0

Suppose that I have $N$ balls and m bins, where $N > m$. Each ball is randomly assigned to a bin (with equal probability of being assigned to any bin $i = 1 ...m$). What is the probability of there being $k$ balls in any bin?

My naive first guess was that the probability of any ball being assigned to a bin is $1/m$, so that the probability was ${N \choose k} (1/m)^k(1-1/m)^{N-k}$. However, this is incorrect, since if (to take an extreme case) $N$ balls are assigned to bin $j$, none can be assigned to $j \neq i$. A binomial distribution for each bin $i$ would have to allow for this impossible scenario.

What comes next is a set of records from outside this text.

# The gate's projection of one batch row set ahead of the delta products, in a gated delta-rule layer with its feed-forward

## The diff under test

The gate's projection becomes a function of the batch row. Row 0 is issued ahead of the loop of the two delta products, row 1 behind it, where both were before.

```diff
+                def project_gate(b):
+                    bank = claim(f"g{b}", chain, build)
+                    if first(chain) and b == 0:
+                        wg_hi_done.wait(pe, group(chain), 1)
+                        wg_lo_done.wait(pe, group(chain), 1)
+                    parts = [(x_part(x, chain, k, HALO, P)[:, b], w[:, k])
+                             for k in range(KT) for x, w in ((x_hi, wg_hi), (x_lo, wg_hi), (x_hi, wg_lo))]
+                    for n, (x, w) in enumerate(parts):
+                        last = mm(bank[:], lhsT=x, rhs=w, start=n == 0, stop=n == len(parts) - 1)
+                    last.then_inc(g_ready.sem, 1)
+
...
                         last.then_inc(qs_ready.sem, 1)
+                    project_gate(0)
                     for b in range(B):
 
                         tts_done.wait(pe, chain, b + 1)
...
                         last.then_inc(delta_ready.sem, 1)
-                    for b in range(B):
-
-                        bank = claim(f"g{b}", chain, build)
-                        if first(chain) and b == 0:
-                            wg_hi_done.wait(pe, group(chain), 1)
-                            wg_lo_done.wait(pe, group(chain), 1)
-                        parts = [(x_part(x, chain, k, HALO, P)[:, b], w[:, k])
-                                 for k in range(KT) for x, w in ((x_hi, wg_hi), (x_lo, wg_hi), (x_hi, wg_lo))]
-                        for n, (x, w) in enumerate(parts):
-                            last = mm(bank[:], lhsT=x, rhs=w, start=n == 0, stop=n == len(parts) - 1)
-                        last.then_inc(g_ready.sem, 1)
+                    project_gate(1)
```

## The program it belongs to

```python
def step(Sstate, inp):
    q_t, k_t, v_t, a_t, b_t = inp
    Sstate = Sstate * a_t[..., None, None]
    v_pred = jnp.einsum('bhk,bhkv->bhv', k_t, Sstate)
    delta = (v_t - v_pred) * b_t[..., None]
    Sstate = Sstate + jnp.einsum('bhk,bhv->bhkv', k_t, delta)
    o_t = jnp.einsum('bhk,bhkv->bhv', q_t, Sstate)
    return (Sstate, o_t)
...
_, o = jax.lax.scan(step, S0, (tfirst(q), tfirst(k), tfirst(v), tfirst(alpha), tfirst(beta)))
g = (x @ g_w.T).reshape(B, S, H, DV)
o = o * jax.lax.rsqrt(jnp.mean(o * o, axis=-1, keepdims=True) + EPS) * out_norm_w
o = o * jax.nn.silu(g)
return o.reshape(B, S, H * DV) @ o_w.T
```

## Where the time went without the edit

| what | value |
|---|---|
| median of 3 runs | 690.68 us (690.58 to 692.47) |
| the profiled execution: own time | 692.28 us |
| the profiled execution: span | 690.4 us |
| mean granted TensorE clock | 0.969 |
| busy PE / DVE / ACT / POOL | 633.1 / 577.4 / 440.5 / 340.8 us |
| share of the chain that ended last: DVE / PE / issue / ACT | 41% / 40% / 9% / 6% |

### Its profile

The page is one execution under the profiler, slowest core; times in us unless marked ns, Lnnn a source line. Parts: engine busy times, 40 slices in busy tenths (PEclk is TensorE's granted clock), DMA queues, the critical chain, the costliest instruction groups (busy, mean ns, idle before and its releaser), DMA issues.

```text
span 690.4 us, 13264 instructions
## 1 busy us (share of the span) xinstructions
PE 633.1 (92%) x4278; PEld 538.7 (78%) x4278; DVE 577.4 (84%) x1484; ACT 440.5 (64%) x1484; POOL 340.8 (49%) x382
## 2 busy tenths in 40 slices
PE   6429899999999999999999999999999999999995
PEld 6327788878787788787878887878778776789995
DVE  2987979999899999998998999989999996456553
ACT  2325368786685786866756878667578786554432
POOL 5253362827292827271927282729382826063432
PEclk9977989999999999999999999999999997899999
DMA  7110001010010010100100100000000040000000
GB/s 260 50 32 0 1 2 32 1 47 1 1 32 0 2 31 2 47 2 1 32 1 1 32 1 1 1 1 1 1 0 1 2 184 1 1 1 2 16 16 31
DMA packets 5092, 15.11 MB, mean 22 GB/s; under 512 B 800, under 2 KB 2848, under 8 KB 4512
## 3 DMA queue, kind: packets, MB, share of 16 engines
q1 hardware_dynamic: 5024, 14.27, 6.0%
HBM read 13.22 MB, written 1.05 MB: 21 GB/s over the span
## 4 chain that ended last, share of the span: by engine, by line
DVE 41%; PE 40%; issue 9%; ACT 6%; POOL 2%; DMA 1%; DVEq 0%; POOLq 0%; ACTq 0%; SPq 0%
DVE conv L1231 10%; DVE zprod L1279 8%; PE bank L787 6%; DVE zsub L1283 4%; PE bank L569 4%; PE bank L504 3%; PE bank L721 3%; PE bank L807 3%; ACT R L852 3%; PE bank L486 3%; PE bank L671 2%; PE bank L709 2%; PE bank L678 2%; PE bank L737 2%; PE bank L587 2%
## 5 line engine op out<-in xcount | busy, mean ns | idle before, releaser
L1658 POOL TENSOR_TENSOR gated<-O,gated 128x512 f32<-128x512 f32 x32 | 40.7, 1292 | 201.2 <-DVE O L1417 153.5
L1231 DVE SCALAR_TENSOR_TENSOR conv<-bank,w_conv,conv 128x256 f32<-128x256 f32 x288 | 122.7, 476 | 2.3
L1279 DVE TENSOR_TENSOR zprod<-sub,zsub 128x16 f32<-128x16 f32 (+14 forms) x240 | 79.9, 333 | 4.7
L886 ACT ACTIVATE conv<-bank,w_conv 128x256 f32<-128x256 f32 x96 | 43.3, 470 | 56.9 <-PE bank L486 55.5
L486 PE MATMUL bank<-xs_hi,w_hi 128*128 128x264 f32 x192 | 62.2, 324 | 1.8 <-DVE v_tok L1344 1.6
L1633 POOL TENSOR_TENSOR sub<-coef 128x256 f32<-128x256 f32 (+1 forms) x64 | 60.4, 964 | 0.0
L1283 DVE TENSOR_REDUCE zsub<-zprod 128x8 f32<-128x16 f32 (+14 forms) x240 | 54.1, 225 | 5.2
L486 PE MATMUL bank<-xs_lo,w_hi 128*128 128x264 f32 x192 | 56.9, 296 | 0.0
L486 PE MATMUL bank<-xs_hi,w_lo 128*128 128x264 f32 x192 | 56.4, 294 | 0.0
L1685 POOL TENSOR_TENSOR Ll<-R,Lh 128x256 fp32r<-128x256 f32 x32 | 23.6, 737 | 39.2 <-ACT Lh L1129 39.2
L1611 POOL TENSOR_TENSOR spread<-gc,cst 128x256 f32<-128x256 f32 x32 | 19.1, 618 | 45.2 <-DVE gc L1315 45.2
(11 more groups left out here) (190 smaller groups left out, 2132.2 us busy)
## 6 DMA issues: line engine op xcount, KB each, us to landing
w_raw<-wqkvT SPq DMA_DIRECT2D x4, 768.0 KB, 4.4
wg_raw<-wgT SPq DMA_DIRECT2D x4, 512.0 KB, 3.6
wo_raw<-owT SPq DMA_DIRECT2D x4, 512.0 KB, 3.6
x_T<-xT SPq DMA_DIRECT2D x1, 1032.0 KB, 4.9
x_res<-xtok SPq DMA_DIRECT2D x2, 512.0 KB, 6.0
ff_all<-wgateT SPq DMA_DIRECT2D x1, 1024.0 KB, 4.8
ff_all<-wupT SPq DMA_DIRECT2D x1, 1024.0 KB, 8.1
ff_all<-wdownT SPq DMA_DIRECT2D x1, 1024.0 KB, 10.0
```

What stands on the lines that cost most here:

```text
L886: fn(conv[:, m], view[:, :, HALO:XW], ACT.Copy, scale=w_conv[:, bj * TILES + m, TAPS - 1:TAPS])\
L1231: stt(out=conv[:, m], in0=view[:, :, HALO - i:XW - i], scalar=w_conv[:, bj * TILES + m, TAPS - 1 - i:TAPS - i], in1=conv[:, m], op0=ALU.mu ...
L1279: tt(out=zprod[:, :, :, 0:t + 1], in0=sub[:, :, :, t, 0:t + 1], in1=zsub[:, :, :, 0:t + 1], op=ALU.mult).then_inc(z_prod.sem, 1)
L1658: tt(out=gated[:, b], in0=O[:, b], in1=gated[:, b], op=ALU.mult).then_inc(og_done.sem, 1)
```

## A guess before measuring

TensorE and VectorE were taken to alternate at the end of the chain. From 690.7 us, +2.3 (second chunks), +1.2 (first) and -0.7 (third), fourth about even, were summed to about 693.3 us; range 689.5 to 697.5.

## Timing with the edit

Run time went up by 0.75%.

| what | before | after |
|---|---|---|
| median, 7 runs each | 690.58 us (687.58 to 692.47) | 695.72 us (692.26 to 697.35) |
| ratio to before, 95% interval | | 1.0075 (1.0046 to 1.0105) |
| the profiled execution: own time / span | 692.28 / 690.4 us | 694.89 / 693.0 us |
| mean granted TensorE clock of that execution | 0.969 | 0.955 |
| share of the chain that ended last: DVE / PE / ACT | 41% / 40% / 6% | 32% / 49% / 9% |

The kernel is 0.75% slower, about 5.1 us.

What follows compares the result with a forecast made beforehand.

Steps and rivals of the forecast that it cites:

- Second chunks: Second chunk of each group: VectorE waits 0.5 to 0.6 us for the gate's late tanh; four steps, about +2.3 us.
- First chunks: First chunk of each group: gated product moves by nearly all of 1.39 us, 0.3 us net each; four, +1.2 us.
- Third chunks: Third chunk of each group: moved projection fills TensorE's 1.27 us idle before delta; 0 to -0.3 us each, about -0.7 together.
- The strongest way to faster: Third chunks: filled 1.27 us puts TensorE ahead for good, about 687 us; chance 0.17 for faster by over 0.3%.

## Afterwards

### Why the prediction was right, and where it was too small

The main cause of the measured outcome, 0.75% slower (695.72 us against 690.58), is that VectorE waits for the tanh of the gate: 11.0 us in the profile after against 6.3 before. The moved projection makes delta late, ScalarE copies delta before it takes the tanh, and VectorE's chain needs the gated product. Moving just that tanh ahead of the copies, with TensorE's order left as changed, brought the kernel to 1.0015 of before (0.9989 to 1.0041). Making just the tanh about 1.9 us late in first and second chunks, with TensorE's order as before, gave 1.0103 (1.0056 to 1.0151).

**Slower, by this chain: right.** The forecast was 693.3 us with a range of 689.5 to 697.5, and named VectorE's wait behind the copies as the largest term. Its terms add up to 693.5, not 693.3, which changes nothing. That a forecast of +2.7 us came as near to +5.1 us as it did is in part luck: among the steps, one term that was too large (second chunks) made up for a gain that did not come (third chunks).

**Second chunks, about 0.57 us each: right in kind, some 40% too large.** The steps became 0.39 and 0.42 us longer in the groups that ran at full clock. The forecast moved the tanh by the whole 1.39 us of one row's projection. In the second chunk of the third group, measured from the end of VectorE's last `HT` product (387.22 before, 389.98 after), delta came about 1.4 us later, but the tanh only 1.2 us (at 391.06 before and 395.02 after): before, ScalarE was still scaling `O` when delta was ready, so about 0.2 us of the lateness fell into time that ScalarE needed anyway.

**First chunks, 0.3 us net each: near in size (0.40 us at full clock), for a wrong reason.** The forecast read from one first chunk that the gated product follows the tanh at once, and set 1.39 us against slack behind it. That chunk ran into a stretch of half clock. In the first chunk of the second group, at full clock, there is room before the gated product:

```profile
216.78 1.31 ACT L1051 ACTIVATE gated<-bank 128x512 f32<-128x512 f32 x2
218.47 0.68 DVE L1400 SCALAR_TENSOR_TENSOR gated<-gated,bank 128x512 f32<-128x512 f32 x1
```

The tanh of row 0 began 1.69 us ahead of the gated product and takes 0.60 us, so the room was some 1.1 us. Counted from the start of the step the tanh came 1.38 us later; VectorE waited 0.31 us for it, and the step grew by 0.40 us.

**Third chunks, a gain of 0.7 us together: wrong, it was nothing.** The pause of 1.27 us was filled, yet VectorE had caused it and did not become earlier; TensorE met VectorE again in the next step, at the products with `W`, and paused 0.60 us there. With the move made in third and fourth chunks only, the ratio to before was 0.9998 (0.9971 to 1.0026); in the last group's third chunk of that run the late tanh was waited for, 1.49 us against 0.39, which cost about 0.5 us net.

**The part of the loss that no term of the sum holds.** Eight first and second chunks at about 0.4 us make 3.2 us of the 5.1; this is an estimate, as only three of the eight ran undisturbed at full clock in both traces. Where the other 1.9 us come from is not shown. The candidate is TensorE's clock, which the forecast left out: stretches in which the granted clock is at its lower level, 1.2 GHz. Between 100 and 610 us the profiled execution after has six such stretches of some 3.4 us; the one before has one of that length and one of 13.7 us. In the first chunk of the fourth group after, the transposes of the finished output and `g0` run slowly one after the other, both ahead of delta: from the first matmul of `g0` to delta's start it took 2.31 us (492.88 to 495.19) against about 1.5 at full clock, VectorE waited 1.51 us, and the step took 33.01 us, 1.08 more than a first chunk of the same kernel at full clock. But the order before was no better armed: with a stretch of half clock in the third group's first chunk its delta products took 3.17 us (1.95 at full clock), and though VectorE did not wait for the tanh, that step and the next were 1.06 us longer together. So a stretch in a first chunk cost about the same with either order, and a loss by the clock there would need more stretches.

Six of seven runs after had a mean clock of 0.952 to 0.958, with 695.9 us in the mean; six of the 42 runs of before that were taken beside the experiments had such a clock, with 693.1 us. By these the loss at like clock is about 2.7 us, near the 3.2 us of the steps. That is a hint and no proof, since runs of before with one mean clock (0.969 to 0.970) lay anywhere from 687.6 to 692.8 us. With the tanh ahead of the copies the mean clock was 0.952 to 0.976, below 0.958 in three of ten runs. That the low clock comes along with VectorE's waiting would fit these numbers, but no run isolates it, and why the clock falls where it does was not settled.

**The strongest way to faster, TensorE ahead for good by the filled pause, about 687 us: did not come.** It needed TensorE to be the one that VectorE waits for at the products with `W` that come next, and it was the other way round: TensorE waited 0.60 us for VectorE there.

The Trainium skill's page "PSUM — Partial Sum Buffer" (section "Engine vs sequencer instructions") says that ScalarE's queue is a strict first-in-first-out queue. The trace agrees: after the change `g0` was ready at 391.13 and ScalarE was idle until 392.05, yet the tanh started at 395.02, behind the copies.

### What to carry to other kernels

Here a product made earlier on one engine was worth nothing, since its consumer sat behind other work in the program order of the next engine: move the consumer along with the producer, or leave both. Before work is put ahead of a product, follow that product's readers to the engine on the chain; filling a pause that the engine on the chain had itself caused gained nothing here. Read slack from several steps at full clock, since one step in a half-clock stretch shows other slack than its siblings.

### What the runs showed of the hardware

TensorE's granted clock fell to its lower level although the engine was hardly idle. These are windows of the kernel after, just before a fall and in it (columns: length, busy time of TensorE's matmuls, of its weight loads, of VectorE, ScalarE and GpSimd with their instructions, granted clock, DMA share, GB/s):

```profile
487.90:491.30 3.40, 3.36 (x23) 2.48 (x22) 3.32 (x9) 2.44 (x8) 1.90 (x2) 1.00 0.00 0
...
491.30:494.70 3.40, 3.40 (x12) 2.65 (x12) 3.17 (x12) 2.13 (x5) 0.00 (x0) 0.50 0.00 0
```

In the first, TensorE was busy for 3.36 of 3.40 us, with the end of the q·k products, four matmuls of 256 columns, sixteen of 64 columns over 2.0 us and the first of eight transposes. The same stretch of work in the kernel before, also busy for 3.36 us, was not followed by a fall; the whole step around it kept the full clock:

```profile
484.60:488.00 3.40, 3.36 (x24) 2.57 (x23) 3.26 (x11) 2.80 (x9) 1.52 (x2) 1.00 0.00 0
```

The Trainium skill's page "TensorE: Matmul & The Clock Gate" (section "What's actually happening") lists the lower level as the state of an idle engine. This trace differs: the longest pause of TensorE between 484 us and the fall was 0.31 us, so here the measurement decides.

My next thought was that could be described as a generalized ($m$ rather than 2 state) hypergeometric distribution, but that doesn't seem valid either. Specifically, a multivariable hypergeometric would correspond to a case where I draw a sample of $n$ = $x_1$+$x_2$+...+$x_m$ of types $1...m$ out of a pool of $N$= $X_1$+...$X_m$ marbles of types 1 through $m$. Here, I have $N$ unlabeled (indistinguishable) balls being assigned to $m$ indistinguishable urns, and I want the probability that a given urn contains exactly $k$ balls.

Max
  • 1
  • I did some reformatting for improved legibility; you should check to make sure I didn't derail your meaning. – StumpyLeg Jun 05 '14 at 17:28
  • Yes hypergeometric is the way to go. – PA6OTA Jun 05 '14 at 17:33
  • Look up hypergeometric on Wikipedia... – afedder Jun 05 '14 at 17:45
  • Presumably this would be a multivariate hypergeometric? – Max Jun 05 '14 at 18:18
  • That being said, I'm not convinced that a multivariate hypergeometric is applicable here. The multivariate hypergeometric would be for a case where there are (x1,x2,...xm) labeled balls of classes 1...m, and I draw a sample N <= x1+x2+...xm. This doesn't seem equivalent to drawing a sample of N and assigning each of them to 1....m different bins. – Max Jun 05 '14 at 18:30
  • Multivariable hypergeometric would be a case where I draw a sample of n<=N balls from a pool where there are m colors x1+x2+...xm = N. Here, I have N identical balls being assigned to m urns (with equal probability), and I need to know the probability that there are precisely k balls in any given urn. – Max Jun 05 '14 at 18:38
  • @Max Because the bins are labeled do you agree they are distinguishable? – bobbym Jun 05 '14 at 18:53
  • @bobbym: The context in which this problem came up is as follows: suppose you have N dollars that you distribute randomly among m people. The question that I'm interested in is what's the probability that a randomly selected person gets exactly k dollars - so in the context of this problem the bins/urns are indistinguishable – Max Jun 05 '14 at 19:29
  • In your m-people context the original answer you rejected is correct, because having randomly selected a person, this is equivalent to asking for the probability that person 1 gets exactly $k$ dollars. – Mark Fischler Jun 05 '14 at 20:50
  • @Mark Fischler: What I basically want is $P(k)$, the probability that an individual has $k$ dollars (in other words, what is the distribution of the $N$ dollars among the $m$ individuals). Obviously, the joint distribution is not just the product of binomials, since if one individual has $N$ dollars (with binomial probaility $1/m^N$, the remaining $m-1$ individuals by necessity have 0, rather than $k$ determined by an independent binomial random variable. – Max Jun 05 '14 at 21:29

1 Answers1

0

All possible outcomes of the distribution are states of the format $0^{m_0} 1^{m_1}\cdots$, meaning in the multiset notation that $m_i$ bins have $i$ balls, subject to the condition $\sum_{i\ge 0} m_i=m$, $\sum_{i\ge 0} im_i=N$. Now supposed that the $m_i$ are a fixed vector of nonnegative integers, the number of ways of distributing $N$ labeled balls across $m$ labeled bins with that type of frequencies is $m!N!/[(0!)^{m_0}m_0! (1!)^{m_1}m_1!\cdots)]$. Divide this through $m^N$, the number of ways of assigning balls to bins, to get the probability. If one wants to get the probability that there is exactly one bin with $k$ balls and the other are no-care, one needs to sum this probability over all the remaining free solutions to $\sum_i im_i=\sum_{i\neq k}im_i+k=N$.

R. J. Mathar
  • 2,324